Antibiomania
Any medication can cause side effects, ranging in severity from trivial to life-threatening. There can also be psychiatric side effects, such as depression, mania, confusion, or even psychosis. Some medications are well known culprits. Elderly people are particularly susceptible to confusion from medications that block the neurotransmitter, acetylcholine, in the brain. Such anticholinergic medications include some antihistamines, medications for bladder control, and anti-motion sickness medications. The older, so-called tricyclic antidepressants are strongly anticholinergic and should be avoided in the elderly.

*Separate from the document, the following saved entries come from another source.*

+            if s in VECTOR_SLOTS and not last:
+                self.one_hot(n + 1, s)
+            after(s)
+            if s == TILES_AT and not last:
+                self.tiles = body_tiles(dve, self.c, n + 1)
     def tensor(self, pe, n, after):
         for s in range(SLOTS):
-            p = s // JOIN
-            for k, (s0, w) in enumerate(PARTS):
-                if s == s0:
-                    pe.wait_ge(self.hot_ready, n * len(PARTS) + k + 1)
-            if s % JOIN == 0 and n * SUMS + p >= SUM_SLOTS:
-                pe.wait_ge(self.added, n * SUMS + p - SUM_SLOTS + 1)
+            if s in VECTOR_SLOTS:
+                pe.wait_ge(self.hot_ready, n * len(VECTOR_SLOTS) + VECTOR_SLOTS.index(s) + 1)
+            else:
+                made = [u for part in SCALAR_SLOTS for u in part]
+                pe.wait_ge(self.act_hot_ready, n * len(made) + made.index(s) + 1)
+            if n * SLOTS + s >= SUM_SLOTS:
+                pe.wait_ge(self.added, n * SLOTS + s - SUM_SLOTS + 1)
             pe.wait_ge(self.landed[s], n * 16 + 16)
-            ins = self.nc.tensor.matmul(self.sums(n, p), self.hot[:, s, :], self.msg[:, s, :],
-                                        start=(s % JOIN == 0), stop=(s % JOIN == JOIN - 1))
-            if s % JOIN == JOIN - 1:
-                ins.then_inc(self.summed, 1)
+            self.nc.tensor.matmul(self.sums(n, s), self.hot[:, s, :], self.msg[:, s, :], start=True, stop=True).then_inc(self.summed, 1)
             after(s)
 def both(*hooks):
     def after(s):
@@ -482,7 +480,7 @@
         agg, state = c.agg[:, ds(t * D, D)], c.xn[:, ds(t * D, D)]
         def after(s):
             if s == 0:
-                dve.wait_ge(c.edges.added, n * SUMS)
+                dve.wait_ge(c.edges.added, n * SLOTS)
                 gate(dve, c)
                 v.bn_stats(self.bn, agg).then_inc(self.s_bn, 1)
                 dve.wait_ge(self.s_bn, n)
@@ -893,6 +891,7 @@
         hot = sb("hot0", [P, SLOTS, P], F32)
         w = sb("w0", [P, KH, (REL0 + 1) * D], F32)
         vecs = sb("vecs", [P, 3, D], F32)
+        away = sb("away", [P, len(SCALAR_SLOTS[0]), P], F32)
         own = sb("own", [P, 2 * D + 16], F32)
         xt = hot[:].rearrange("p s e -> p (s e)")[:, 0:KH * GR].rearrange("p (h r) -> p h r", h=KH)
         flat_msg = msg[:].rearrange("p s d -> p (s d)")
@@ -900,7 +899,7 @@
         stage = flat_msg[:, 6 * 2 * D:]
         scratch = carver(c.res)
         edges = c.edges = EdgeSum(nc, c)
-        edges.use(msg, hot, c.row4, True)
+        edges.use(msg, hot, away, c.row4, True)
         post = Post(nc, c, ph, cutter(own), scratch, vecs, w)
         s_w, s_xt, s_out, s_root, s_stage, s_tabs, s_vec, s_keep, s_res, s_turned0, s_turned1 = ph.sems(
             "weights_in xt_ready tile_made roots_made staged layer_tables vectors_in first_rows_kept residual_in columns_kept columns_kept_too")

Corticosteroids, such as prednisone, can cause depression, mania, or psychosis. Anabolic steroids, often used illegally by body builders, can cause agitation, anger, and paranoid thoughts. Finasteride, which blocks conversion of testosterone to dihydrotestosterone, treats both baldness and enlarged prostates. It can cause loss of sex drive and sexual function. However, the drug also blocks another important steroid conversion in the brain. That is, the conversion of progesterone into allopregnanolone. Lack of allopregnanolone can lead to anxiety and depression.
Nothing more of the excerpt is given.